PreviousCommon dialogsNextEdit Value dialog

Last updated 1 month ago

The URL File Dialog is used to navigate through the file system and select input or output files.

In many components, you are asked to specify the URL of some files. These files can serve to locate the sources of data that should be read, the sources to which data should be written or the files that must be used to transform data flowing through a component and some other file URL. To specify the URL of such a file, you can use the URL File Dialog.

To access the URL File Dialog, double-click on a component, click the Filter expression row in the component editor and then the 3-point button on the right.

The URL File Dialog has several tabs on it.

Local Files

Use the Local files tab to locate files on a local file system. The combo contains local file system places and parameters. It can be used to specify both Data Shaper projects and any other local files.

Note:

Best practice is to specify the path to files with Workspace view instead of Local view. Workspace view with help of parameters provides you with better portability of your graphs.

Workspace View

Workspace view tab serves to locate files in a workspace of a local Data Shaper project.

Data Shaper Server

Data Shaper Server dialog serves to locate files of all opened Data Shaper Server projects. Available only for Data Shaper Server projects.

Hadoop HDFS

Use the Hadoop HDFS tab to locate files on Hadoop Distributed File System.

Remote Files

The Remote files tab serves to locate files on a remote computer or on the Internet. You can specify properties of connection, proxy settings, and HTTP properties.

Edit URL Dialog

Edit URL Dialog lets you specify connection to a remote server in an easy way. Choose the protocol, specify a host name, port, credentials, and path.

The dialog lets you specify the connection using the following protocols:

  • HTTP

  • HTTPS

  • FTP

  • SFTP - FTP over SSH

  • Amazon S3

  • Azure Blob Storage

  • WebDav

  • WebDav over SSL

  • Windows Share - SMB1/CIFS

  • Windows Share - SMB 2.x, SMB 3.x

Click Save to save the connection settings. Click OK to use it.

The Load button serves to load a session from the list for subsequent editing.

The Delete button serves to delete the session from the list.

HTTP(S), (S)FTP, WebDav, and SMB

If the protocol is HTTP, HTTPS, FTP, SFTP - FTP over SSH, WebDav, WebDav over SSL, Windows Share - SMB1/CIFS or Windows Share - SMB 2.x or 3.x, the dialog allows you to specify the host name, port, username, password, and path on the server. It allows you to connect anonymously, as well.

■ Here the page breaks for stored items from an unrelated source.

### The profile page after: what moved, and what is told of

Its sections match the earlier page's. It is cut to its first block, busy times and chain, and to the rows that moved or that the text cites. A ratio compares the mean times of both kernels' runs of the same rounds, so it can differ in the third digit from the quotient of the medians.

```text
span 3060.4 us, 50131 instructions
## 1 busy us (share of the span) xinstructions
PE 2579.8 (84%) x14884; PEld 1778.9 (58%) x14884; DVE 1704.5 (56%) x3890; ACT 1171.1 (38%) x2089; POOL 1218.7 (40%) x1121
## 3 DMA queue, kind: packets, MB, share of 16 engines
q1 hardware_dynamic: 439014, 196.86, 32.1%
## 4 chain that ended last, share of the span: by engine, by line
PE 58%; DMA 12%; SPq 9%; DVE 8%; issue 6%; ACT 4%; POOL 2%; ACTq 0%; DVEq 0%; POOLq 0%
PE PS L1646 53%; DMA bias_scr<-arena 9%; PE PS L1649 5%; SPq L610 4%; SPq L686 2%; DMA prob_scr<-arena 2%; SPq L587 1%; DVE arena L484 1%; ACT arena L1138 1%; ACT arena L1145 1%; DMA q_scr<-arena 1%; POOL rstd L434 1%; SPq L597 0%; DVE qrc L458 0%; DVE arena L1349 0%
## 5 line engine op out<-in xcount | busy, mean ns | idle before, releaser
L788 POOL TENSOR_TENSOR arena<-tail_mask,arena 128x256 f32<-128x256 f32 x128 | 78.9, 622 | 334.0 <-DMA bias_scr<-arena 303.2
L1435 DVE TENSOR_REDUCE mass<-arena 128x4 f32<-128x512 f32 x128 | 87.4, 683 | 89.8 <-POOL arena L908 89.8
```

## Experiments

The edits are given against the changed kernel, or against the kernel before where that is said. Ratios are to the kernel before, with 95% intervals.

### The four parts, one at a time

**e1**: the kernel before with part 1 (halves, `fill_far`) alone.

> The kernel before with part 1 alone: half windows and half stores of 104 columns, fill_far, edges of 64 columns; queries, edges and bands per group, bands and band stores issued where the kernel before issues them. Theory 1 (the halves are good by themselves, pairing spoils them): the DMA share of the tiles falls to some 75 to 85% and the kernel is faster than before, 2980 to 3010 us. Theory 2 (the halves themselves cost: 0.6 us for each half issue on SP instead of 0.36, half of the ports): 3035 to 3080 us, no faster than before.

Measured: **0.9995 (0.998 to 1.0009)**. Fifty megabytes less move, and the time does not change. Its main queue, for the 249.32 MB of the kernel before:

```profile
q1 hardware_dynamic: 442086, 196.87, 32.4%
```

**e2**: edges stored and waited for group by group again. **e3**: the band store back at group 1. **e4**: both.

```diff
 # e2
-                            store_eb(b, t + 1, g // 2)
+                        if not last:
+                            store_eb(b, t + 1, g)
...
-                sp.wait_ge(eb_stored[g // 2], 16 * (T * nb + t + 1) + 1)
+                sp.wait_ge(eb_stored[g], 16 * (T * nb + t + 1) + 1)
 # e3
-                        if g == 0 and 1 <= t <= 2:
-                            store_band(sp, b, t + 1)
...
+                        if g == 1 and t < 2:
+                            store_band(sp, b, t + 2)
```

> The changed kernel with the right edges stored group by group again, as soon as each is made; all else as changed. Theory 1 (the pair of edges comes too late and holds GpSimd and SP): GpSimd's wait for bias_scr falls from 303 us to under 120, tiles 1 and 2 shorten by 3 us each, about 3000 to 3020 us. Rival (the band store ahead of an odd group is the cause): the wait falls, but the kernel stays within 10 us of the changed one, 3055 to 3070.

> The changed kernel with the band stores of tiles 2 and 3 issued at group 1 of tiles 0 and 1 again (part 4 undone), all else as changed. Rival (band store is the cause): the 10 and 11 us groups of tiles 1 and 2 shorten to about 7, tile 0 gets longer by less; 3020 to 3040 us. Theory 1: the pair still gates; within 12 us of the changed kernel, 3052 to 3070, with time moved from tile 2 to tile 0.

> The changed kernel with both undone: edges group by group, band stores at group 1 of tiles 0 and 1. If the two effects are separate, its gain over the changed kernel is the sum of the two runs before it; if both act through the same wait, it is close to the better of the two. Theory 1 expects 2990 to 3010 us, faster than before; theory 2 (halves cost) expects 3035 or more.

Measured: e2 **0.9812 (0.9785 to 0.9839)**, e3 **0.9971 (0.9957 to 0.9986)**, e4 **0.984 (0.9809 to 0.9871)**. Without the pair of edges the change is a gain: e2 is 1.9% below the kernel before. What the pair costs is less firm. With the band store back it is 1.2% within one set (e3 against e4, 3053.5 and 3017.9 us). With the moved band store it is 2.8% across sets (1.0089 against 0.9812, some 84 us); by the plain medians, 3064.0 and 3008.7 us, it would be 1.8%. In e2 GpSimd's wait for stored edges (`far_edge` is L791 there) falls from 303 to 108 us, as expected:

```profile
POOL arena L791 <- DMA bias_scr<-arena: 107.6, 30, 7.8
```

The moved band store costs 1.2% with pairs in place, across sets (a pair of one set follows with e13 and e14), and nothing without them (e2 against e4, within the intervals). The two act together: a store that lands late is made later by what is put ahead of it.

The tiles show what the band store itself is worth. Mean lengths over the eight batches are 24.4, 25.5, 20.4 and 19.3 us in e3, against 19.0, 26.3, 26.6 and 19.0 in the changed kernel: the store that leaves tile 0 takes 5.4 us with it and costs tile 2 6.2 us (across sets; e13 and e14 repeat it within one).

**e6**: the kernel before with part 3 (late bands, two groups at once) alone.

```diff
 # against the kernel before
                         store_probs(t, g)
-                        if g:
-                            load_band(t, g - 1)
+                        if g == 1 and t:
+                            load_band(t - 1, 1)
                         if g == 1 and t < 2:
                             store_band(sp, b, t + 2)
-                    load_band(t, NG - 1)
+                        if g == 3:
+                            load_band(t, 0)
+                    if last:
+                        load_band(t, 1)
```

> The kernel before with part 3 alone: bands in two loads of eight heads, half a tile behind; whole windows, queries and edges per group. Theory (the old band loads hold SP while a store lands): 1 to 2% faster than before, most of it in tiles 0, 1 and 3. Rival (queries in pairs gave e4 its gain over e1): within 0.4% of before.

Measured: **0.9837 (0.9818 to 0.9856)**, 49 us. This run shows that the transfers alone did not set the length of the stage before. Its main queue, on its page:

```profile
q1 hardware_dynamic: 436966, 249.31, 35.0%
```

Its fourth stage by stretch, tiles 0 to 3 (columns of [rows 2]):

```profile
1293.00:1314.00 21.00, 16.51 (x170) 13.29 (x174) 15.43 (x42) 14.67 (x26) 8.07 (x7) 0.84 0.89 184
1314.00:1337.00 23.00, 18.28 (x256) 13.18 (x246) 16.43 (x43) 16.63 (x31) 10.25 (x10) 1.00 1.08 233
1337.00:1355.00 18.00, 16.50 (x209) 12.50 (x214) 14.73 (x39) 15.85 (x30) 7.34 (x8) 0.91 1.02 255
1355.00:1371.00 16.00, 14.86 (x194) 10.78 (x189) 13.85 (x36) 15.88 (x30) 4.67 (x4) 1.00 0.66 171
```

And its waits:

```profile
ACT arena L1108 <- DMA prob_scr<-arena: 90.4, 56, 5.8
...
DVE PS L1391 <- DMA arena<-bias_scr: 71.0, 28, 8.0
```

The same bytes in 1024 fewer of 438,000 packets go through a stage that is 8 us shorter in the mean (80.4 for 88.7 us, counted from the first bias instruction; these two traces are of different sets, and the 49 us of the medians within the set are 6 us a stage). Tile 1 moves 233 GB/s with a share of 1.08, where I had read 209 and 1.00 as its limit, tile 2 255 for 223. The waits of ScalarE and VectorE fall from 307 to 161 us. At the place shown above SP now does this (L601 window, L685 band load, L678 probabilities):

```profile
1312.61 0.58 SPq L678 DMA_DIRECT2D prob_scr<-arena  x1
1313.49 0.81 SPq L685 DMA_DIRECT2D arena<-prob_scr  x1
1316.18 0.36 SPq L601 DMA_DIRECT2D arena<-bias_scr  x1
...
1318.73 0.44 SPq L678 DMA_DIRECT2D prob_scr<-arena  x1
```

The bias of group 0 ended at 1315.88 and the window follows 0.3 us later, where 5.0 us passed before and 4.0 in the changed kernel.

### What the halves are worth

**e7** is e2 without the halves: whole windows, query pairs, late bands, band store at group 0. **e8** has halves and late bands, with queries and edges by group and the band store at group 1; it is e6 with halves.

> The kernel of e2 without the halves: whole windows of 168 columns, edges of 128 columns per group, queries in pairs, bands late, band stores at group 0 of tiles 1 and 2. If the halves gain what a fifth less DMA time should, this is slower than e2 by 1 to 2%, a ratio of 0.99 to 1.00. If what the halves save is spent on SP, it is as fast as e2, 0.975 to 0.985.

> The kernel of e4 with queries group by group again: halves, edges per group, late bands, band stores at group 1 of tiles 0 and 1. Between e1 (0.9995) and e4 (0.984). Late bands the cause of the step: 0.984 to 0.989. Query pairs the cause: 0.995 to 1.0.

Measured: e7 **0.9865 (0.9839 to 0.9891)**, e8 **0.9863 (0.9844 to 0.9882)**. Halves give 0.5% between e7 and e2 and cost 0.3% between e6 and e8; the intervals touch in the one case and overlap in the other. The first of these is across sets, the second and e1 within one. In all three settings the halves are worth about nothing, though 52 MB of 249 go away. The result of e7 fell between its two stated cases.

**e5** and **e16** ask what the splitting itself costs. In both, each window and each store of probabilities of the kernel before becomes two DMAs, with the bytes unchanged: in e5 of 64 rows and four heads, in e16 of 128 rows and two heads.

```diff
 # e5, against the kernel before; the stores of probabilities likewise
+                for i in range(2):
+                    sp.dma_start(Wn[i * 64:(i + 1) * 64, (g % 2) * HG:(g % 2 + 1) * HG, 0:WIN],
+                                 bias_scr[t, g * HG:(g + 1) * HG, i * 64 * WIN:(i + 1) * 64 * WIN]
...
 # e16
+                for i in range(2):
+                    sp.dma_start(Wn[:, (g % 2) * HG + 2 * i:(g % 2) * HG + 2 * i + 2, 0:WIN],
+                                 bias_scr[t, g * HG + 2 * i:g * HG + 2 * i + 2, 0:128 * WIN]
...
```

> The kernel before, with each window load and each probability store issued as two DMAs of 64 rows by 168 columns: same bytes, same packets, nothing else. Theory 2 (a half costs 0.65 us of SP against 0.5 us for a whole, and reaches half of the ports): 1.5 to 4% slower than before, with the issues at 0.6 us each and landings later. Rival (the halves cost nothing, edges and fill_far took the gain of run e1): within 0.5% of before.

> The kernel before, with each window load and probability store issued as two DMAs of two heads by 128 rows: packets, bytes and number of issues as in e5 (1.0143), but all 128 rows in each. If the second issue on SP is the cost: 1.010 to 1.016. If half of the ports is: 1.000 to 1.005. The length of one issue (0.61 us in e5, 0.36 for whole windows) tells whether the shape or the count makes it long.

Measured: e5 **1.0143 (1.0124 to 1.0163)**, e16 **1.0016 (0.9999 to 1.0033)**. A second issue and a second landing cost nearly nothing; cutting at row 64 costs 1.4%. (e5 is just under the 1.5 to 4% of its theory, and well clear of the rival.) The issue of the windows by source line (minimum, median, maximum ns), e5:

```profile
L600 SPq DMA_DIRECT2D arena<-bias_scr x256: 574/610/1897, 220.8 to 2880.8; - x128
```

SFTP Certificate in Data Shaper

If you are reading from or writing into remote files and are connected via an SFTP protocol using a certificate-based authorization, you should do one of the following:

  • Option 1: Create an OpenSSH configuration file and specify the path to it in the Preferences (in the Designer go to Window > Preferences) as per the screenshot below. The configuration file can hold multiple configurations for different hosts.

Hint!

If you want to explicitly select a certificate for a specific location, the best way is to use the name with the highest priority, i.e. username@hostname.key. In such a case, if the connection succeeds, other keys are ignored.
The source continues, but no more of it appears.